## TASK ITEM
A verbatim reproduction of the lines below, from the line containing "fit W+2 = 8." through the line containing "Without the memset, are", both ends included, is the whole required output.

## SOURCE RECORDS
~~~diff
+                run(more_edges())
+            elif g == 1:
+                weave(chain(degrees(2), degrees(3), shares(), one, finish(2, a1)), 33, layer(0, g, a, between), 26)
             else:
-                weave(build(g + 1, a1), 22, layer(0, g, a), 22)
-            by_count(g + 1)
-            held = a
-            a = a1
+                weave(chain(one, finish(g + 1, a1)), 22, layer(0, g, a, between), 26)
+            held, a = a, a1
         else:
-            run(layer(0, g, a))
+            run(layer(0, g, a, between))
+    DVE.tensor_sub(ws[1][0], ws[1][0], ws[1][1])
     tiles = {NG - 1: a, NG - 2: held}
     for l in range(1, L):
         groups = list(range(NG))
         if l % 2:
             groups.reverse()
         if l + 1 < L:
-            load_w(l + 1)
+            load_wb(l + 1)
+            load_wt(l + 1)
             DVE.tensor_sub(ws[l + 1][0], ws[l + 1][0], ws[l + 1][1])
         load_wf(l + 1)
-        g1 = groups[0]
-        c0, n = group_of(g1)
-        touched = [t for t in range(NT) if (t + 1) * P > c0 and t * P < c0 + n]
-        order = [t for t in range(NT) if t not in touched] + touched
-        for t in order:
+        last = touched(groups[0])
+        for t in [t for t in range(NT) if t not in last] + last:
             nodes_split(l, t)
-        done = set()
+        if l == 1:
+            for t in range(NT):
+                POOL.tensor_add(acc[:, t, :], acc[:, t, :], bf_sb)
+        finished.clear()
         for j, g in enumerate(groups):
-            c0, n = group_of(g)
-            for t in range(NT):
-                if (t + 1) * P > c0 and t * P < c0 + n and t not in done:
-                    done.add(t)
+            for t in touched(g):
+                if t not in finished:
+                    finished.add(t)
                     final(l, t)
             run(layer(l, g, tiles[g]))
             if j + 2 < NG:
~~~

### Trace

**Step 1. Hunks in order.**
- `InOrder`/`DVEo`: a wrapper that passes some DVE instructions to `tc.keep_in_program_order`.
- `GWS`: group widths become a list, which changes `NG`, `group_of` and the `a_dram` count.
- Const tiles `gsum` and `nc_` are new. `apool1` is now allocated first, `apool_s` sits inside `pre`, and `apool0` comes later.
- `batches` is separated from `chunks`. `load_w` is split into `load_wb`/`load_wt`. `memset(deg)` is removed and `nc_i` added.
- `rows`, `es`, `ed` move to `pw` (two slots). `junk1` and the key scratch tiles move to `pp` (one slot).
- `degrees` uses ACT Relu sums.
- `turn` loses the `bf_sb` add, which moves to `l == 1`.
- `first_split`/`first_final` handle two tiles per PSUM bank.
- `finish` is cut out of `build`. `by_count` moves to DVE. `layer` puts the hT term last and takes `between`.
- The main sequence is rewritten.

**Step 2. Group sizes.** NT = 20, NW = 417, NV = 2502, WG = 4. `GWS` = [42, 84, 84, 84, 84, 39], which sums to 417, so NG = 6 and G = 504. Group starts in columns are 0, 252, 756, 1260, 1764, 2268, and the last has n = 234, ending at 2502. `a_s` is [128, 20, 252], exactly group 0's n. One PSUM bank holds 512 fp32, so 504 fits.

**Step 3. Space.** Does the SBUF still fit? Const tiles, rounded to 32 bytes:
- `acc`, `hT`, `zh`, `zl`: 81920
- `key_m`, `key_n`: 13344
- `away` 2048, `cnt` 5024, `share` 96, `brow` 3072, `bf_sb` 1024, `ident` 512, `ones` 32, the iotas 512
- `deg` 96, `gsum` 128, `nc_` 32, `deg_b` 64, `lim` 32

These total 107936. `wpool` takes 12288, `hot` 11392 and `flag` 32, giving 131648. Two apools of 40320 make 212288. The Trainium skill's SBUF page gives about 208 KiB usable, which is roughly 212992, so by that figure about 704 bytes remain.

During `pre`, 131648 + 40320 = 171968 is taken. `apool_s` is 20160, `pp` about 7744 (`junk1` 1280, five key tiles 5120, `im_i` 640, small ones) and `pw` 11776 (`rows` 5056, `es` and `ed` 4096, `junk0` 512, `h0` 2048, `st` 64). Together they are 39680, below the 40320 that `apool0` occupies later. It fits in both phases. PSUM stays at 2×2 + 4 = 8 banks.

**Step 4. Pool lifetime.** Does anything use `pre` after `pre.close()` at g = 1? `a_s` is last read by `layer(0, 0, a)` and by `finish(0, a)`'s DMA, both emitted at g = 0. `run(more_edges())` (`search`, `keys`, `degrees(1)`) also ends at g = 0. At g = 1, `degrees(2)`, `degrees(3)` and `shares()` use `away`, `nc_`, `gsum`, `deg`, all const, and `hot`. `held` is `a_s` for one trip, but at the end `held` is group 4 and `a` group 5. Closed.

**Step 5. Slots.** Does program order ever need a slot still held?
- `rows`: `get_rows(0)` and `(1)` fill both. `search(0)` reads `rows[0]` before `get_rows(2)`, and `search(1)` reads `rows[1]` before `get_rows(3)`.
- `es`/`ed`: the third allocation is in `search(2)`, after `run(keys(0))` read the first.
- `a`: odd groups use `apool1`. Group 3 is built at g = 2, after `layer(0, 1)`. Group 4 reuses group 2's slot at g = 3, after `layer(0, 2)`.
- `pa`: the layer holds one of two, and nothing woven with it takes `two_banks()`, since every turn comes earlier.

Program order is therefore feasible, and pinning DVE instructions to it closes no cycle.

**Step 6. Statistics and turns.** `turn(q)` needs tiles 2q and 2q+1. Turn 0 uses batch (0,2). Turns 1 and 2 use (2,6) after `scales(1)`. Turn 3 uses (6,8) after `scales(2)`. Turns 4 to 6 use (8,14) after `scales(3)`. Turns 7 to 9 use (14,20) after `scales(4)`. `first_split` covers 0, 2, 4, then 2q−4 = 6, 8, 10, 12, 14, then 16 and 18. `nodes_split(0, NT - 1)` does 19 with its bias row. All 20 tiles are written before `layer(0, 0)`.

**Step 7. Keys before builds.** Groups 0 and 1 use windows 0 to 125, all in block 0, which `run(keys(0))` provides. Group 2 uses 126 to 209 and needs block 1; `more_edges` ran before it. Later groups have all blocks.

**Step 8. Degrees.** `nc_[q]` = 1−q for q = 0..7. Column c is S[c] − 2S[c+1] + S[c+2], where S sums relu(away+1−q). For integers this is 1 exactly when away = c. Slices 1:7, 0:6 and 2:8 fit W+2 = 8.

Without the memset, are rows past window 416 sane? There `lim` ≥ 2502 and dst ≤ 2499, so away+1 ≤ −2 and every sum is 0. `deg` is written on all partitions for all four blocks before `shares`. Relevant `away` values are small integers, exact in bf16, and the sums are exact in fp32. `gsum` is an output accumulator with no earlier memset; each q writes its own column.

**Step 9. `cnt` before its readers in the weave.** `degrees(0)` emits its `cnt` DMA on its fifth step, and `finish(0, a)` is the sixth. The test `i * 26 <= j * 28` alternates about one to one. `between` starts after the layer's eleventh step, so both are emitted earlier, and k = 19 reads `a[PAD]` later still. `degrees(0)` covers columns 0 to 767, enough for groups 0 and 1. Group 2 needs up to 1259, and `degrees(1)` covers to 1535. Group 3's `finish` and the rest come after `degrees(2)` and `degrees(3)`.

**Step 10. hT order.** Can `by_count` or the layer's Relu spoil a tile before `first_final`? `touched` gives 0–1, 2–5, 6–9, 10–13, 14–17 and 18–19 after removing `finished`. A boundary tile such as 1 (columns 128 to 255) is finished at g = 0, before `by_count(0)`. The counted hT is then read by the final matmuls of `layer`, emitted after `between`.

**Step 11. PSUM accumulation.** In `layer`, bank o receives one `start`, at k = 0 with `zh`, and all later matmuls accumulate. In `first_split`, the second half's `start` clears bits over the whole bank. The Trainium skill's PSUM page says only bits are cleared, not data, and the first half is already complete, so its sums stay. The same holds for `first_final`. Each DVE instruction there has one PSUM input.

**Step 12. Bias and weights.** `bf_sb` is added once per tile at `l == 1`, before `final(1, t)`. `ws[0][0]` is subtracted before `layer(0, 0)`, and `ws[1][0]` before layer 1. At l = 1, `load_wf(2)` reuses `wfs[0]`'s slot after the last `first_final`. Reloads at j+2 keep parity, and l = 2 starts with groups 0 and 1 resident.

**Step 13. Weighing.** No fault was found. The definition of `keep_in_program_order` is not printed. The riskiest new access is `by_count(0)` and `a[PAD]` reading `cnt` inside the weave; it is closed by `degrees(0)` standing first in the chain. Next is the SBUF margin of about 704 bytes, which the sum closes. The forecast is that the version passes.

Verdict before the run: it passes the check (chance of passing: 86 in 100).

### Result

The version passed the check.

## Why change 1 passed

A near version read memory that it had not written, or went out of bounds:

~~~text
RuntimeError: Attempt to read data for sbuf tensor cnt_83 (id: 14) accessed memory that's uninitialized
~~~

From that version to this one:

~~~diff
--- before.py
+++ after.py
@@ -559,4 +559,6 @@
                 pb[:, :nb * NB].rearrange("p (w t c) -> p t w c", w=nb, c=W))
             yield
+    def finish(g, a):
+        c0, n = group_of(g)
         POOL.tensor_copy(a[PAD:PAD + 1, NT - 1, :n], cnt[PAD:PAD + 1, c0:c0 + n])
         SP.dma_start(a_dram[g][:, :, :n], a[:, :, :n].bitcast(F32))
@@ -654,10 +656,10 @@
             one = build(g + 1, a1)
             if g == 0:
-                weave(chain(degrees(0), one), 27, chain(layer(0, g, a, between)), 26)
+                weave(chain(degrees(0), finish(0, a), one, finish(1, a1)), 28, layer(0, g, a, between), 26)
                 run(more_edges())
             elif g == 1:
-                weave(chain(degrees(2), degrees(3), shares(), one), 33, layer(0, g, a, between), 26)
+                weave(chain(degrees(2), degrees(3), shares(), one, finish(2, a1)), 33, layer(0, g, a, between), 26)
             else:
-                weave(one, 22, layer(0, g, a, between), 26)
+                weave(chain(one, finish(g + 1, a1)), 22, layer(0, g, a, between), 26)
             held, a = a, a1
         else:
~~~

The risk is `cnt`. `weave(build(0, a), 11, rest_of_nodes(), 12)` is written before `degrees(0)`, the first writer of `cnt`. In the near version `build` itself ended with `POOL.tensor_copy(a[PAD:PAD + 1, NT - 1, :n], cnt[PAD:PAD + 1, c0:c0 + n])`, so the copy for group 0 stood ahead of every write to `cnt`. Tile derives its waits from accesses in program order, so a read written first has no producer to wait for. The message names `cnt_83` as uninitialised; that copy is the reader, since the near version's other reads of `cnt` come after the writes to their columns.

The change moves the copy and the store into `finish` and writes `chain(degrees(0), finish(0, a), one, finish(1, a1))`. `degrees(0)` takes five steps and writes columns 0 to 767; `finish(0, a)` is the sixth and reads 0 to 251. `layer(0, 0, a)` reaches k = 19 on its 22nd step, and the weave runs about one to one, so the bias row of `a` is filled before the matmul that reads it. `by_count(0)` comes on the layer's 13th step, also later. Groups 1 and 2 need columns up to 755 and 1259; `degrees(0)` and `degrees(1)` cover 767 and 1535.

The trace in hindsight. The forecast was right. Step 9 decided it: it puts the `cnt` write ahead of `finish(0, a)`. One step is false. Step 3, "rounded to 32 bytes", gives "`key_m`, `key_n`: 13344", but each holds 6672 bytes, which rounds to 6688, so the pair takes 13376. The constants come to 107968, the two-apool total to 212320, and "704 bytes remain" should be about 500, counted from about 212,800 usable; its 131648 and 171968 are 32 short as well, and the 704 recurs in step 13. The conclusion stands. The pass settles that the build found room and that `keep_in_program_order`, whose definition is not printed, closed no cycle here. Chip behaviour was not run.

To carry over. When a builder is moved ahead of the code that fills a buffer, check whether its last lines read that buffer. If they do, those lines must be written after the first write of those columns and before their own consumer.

## SOLUTION FOR THIS PROBLEM
**Step 8. Degrees.** `nc_[q]` = 1−q for q = 0..7. Column c is S[c] − 2S[c+1] + S[c+2], where S sums relu(away+1−q). For integers this is 1 exactly when away = c. Slices 1:7, 0:6 and 2:8 fit W+2 = 8.

Without the memset, are rows past window 416 sane? There `lim` ≥ 2502 and dst ≤ 2499, so away+1 ≤ −2 and every sum is 0. `deg` is written on all partitions for all four blocks before `shares`. Relevant `away` values are small integers, exact in bf16, and the sums are exact in fp32. `gsum` is an output accumulator with no earlier memset; each q writes its own column.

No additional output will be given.